All of that began with words. The men in the planes were inspired to do what they did because someone used words. Words were used to inspire a response of retaliation. And words used carelessly also prompted many people to turn on their neighbors, and to treat those around them with inhumanity. Words started a fire, and when the spark of that fire hit the unrighteousness within our world things began to burn. James tells us the tongue is set among our members, staining the whole body, setting on fire the entire course of life, and set on fire by hell. He tells us that no human being can tame the tongue. That it is a restless evil, full of deadly poison. With our tongue we will bless God and with the same tongue we will curse the very people who were created to bear God’s image.

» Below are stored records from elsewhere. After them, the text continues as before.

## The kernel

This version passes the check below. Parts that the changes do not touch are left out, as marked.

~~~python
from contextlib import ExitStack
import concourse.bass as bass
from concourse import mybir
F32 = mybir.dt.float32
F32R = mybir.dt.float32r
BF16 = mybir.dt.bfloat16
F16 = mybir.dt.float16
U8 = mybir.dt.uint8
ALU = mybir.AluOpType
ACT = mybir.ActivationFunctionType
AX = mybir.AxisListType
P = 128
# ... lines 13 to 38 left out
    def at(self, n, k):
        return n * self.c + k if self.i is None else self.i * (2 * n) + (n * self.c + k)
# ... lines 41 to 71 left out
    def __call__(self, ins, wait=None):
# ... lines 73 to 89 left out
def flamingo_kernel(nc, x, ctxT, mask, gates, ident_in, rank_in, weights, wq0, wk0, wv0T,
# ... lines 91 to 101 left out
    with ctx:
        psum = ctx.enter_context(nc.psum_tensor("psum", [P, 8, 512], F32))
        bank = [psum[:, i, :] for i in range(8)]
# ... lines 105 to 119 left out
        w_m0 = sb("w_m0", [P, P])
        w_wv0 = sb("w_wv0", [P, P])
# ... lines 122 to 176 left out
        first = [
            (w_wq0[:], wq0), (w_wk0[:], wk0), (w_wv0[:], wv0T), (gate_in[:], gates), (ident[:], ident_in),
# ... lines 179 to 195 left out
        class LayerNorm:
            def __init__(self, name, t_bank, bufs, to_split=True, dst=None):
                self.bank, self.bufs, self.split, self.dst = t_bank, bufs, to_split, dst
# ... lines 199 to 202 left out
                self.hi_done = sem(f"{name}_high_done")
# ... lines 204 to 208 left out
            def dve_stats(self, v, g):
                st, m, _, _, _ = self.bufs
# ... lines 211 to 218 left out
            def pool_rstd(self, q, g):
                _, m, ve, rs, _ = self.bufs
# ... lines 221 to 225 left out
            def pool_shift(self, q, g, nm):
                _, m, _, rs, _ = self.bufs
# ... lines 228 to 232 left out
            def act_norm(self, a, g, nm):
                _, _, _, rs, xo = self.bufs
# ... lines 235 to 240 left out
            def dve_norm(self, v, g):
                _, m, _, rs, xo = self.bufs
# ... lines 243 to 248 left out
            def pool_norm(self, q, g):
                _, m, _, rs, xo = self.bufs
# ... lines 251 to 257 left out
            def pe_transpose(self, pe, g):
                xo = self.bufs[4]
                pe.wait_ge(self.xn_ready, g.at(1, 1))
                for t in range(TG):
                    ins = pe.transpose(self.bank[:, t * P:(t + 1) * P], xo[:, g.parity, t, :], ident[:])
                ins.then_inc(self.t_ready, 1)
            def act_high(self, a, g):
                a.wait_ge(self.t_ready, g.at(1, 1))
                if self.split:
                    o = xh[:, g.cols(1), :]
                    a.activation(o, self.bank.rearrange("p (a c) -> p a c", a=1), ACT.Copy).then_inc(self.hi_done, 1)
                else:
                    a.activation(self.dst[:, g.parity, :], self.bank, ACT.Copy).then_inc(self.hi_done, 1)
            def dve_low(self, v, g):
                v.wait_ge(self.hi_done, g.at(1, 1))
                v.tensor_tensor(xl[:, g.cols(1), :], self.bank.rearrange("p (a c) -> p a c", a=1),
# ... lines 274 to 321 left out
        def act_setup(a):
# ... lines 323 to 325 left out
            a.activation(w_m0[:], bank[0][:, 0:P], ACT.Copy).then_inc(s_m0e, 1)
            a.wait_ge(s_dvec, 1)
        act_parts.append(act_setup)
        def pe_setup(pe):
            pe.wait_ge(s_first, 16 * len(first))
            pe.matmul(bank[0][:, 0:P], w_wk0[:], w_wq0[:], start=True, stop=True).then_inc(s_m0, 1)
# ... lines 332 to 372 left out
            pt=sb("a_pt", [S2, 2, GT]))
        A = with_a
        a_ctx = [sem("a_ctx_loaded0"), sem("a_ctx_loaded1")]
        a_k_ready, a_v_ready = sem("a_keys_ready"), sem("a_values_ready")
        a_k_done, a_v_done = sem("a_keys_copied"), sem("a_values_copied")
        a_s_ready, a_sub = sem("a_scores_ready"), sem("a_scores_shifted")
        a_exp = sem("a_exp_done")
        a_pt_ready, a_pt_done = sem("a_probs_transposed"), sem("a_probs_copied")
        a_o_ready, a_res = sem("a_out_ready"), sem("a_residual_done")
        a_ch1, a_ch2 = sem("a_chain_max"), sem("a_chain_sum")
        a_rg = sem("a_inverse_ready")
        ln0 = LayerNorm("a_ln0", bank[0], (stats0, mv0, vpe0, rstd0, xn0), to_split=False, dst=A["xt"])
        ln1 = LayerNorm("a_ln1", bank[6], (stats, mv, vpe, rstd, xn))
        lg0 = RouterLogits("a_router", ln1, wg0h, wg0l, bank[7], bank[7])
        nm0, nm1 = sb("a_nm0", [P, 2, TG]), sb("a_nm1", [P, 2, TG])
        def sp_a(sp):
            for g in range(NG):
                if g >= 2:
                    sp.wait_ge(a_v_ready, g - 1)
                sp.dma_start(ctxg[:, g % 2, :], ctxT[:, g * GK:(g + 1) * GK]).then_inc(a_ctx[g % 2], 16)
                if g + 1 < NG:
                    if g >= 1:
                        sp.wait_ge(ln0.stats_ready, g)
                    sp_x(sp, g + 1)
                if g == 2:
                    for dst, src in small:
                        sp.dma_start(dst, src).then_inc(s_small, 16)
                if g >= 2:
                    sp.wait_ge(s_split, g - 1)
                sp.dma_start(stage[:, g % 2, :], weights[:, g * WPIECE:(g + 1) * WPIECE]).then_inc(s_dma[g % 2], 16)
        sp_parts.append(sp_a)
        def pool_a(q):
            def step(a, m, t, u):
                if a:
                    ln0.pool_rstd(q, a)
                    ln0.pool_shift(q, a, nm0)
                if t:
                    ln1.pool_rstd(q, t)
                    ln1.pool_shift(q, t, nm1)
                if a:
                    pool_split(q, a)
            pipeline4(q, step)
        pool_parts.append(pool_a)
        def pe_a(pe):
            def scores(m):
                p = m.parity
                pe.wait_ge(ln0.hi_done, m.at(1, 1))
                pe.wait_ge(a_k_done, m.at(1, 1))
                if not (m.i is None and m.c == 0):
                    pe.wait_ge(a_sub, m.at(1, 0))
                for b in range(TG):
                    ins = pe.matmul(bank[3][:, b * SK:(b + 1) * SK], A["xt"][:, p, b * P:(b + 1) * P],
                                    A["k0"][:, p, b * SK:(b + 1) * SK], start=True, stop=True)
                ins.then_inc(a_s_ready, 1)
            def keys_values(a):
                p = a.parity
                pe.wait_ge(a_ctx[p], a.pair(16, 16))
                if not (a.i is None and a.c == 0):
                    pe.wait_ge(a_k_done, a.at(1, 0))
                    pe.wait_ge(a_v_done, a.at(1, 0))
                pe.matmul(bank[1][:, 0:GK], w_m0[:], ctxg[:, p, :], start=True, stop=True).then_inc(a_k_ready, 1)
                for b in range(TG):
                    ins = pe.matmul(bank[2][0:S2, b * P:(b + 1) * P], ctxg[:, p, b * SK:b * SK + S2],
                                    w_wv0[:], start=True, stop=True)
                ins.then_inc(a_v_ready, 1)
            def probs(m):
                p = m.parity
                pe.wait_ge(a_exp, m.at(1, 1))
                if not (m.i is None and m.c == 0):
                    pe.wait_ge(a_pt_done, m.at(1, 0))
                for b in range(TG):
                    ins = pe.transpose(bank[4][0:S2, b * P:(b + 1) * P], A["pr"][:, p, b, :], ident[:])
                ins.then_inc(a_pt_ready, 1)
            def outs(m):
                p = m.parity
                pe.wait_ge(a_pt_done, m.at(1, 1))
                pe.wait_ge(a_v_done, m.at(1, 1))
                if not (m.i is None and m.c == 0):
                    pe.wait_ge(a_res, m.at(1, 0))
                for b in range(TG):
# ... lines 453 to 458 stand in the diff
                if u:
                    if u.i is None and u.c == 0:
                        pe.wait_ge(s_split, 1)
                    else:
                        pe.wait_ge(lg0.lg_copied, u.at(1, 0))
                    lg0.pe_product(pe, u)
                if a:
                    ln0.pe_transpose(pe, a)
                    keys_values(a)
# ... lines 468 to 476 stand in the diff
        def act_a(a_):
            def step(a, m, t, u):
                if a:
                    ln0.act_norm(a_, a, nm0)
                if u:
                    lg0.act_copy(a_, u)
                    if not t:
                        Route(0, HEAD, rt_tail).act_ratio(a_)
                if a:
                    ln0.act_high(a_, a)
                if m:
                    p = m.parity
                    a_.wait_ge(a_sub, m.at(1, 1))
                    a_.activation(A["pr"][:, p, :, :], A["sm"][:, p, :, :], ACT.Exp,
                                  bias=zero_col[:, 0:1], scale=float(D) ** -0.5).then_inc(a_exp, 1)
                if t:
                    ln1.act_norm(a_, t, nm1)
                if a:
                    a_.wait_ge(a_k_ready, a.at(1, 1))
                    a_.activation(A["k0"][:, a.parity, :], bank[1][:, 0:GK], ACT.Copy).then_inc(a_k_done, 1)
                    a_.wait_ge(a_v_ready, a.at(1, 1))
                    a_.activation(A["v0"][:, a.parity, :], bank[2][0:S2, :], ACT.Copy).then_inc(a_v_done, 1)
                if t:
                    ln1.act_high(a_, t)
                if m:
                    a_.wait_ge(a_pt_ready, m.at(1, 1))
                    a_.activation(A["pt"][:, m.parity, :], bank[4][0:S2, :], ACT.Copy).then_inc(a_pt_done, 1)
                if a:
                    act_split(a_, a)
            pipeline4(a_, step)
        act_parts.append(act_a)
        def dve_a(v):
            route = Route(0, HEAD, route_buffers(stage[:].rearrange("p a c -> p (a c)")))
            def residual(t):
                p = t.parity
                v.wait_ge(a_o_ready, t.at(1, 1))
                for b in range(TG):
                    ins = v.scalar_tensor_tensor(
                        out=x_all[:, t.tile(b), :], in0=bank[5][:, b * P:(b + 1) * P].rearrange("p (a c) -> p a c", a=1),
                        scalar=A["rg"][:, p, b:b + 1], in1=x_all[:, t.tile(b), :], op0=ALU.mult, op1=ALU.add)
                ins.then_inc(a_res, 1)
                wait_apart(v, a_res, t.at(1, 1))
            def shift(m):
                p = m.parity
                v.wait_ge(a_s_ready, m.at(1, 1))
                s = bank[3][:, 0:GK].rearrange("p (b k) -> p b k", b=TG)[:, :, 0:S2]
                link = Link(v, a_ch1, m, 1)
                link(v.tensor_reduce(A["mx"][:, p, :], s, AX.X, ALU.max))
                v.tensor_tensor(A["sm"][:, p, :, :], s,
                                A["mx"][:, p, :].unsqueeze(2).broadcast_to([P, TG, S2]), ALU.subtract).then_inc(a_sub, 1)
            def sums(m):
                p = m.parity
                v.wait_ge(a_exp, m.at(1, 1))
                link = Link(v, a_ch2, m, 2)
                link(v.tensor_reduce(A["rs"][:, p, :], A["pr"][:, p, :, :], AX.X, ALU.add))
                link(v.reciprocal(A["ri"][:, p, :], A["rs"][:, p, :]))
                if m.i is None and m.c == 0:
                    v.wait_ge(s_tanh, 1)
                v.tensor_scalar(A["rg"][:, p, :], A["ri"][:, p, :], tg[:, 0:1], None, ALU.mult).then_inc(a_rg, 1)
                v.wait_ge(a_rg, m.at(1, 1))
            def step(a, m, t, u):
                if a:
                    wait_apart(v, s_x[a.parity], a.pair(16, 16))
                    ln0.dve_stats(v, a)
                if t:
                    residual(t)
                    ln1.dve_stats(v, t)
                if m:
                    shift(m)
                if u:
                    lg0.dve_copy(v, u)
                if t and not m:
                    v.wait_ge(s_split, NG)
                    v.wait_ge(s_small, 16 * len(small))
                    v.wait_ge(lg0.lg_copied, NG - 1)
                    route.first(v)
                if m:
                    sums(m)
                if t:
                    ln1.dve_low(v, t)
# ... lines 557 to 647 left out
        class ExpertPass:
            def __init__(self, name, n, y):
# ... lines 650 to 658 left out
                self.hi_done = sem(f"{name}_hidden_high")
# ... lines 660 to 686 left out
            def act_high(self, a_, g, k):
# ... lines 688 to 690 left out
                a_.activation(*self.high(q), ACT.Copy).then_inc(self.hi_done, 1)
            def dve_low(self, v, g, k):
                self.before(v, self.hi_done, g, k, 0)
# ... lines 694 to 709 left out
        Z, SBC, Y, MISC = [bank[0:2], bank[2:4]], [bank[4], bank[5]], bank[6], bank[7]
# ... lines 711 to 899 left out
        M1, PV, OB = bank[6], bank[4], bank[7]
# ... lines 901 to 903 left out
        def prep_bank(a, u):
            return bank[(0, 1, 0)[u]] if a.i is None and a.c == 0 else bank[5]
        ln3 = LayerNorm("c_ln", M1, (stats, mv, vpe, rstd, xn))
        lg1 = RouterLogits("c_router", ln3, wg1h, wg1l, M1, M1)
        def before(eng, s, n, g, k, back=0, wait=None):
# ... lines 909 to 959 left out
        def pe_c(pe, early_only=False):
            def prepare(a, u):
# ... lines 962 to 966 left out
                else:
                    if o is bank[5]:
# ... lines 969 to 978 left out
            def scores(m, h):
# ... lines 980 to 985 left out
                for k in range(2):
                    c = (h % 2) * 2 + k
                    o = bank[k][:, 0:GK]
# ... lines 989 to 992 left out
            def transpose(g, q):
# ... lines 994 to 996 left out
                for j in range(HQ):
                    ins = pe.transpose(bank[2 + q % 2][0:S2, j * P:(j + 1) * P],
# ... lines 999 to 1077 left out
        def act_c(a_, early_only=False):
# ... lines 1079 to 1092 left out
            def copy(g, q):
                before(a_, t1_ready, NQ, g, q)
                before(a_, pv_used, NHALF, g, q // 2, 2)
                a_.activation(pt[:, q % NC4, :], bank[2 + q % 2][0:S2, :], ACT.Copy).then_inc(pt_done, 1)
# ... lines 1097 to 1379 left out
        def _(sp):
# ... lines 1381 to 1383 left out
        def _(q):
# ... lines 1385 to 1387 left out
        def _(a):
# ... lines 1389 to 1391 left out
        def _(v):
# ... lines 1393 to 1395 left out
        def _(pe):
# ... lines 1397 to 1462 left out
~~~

Friends, we live in a world of dry tinder that will burn rapidly with a single spark. We saw this happen twenty years ago. We saw that happen thirty-five weeks ago. We saw that happen last year. And we will continue to see this happen, if we continue down the path we are going. James says, “My brothers, these things ought not to be so.” And James is correct in what he is saying. We must repent, we must turn from this path. We say this as a nation and we praise and curse the actions our leaders take. But these things are sparks on dry land. The change happens right here. We need to repent. We need to change. We need to be mindful of our words, and mindful of our actions. We need to become undivided in our minds, so that we can live out that mission that God has given us. Loving God, embracing the Holy Spirit, and living the love of Christ with others. We cannot do it on our own, because we are imperfect people and live among imperfect people. But Christ came to live among us. He came from his throne in heaven and he dwelt among mankind. Why would God do this? So that he could bring humanity back to himself. He came and lived among his people, the Jews thorough whom he elected to reveal himself to the nations through, and even his own people were bent on living by their own wisdom. And we the very people created to bear God’s image rejected him and crucified him on a tree. But while we were still sinners, enemies of God, Christ died for us. He took on that penalty we all inherited from our first parents, and he was buried in a tomb, and on the third day he rose from that grave, restored to life. This reversed the rebellious curse and provided the means of restoration. And all nations that believe in him, are no longer condemned but have the life God created us to have. We are restored to rightfully bear His image. What if this was our singular focus? What if this was how we lived? What if this was how we lived in our neighborhood today, what could God do through us?
[1] The Holy Bible: English Standard Version. (2016). (Pr 17:28). Wheaton, IL: Crossway Bibles.
[2] The Holy Bible: English Standard Version. (2016). (Dt 32:7–14). Wheaton, IL: Crossway Bibles.